YOUR INSTRUCTIONS
Show each line of the records in which the word "Right" occurs.

[Records from a collection]
____________

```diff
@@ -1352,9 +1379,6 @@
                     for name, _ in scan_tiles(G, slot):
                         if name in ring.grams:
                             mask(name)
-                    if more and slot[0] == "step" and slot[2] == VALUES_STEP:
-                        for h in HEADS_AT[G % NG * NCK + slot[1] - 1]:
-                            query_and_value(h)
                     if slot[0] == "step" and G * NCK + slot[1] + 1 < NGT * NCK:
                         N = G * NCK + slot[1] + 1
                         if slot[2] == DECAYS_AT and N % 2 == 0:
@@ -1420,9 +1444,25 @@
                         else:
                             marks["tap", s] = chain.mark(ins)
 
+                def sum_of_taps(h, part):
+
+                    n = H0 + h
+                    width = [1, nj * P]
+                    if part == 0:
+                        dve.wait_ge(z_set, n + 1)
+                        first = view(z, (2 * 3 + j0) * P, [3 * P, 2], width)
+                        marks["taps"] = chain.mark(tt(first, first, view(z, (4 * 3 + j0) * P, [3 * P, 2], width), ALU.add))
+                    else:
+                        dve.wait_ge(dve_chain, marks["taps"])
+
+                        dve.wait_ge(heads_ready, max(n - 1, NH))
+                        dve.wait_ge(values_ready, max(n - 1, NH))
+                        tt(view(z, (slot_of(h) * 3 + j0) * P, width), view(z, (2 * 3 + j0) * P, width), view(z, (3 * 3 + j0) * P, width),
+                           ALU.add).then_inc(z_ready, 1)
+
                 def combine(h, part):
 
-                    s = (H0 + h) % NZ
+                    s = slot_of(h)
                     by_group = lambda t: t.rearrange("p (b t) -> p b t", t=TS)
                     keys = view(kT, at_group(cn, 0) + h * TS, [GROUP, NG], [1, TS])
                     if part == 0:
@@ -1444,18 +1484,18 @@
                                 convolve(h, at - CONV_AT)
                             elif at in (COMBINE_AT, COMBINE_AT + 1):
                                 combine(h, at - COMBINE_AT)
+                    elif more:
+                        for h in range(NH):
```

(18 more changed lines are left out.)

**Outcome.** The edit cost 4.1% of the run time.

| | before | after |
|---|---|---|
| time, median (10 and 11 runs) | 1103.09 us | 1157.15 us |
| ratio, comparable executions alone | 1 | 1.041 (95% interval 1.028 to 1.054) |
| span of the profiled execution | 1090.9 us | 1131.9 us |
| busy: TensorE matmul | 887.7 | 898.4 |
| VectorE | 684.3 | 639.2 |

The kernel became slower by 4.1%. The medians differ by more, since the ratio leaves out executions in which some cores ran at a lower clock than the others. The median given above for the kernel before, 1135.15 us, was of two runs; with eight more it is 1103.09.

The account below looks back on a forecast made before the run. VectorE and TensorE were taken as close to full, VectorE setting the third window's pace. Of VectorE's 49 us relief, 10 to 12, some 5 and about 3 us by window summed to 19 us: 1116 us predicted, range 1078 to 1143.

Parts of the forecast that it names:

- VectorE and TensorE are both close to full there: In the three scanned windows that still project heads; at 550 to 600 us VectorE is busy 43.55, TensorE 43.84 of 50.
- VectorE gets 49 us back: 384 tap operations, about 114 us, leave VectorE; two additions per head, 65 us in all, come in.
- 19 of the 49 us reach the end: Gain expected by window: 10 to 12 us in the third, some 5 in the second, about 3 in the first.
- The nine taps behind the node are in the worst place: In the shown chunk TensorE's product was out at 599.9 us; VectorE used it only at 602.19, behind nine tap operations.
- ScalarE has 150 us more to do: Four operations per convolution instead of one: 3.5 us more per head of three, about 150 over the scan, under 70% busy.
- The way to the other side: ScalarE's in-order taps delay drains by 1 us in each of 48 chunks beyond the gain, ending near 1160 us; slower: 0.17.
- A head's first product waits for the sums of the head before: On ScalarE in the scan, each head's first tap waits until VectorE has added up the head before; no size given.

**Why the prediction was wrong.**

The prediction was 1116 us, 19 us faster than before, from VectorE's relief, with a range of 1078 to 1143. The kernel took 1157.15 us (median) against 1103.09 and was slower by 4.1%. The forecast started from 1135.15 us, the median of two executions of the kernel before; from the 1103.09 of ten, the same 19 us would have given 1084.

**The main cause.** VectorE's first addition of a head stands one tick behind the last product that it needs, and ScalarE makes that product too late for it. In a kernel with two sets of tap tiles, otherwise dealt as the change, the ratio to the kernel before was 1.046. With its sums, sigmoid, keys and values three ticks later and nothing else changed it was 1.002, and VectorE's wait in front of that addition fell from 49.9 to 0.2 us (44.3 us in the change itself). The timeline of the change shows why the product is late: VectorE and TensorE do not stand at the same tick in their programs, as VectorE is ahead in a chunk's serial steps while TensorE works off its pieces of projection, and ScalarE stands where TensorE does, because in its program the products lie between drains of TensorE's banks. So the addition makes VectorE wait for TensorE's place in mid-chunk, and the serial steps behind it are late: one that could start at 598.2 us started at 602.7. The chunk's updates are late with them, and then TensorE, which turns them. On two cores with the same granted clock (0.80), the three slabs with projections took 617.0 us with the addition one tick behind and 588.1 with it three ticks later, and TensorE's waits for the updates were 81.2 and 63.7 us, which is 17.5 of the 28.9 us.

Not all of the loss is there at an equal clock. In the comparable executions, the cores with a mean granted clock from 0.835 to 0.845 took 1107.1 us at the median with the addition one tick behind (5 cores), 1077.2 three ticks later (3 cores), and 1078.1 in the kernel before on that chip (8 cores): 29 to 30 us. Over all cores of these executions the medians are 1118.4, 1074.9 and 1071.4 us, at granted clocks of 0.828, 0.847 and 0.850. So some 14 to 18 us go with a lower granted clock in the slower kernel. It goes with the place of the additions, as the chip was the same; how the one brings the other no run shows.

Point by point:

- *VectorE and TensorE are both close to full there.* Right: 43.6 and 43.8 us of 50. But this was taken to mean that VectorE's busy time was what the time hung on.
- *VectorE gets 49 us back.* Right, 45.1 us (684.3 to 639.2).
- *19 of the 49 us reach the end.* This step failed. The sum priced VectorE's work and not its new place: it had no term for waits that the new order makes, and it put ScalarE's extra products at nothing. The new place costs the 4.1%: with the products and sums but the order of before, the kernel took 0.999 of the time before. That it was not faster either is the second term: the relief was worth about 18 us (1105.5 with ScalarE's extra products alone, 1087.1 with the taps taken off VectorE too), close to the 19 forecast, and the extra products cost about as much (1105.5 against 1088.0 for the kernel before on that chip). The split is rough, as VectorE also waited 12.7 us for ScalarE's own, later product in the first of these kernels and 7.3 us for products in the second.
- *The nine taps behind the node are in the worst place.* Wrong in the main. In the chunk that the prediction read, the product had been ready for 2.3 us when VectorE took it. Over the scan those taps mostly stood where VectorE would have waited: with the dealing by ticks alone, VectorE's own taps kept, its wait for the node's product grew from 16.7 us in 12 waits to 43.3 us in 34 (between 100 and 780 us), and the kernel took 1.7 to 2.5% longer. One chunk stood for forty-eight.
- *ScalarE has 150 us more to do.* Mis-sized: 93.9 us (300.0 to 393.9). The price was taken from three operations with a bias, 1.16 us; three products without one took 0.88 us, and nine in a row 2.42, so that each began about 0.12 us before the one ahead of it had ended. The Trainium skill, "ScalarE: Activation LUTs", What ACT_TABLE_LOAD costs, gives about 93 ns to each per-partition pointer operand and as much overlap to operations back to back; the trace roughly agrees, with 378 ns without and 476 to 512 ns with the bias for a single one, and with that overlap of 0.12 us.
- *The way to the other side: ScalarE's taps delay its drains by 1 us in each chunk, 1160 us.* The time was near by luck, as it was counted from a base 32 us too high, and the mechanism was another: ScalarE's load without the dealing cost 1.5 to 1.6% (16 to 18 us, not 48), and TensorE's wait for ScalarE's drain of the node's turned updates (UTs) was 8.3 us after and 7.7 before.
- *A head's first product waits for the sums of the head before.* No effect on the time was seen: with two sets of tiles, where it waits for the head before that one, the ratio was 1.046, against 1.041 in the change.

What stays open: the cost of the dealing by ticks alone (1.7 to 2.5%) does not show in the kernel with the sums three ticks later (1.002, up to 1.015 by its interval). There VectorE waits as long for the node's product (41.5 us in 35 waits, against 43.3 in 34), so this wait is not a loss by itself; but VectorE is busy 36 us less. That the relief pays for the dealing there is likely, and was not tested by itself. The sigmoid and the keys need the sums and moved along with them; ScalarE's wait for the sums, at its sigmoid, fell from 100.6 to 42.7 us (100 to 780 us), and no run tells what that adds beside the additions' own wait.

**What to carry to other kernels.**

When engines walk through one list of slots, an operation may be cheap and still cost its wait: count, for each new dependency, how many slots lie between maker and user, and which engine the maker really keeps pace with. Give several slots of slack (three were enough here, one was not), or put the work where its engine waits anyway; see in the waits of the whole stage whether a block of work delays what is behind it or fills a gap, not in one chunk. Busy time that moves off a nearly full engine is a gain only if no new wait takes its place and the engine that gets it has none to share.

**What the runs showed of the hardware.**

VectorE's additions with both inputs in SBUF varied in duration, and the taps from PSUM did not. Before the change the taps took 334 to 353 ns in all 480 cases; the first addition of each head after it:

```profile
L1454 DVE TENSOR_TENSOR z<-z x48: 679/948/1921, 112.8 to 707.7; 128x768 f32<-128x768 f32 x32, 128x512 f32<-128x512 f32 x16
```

____________

TASK OUTPUT
- *VectorE and TensorE are both close to full there.* Right: 43.6 and 43.8 us of 50. But this was taken to mean that VectorE's busy time was what the time hung on.
- *VectorE gets 49 us back.* Right, 45.1 us (684.3 to 639.2).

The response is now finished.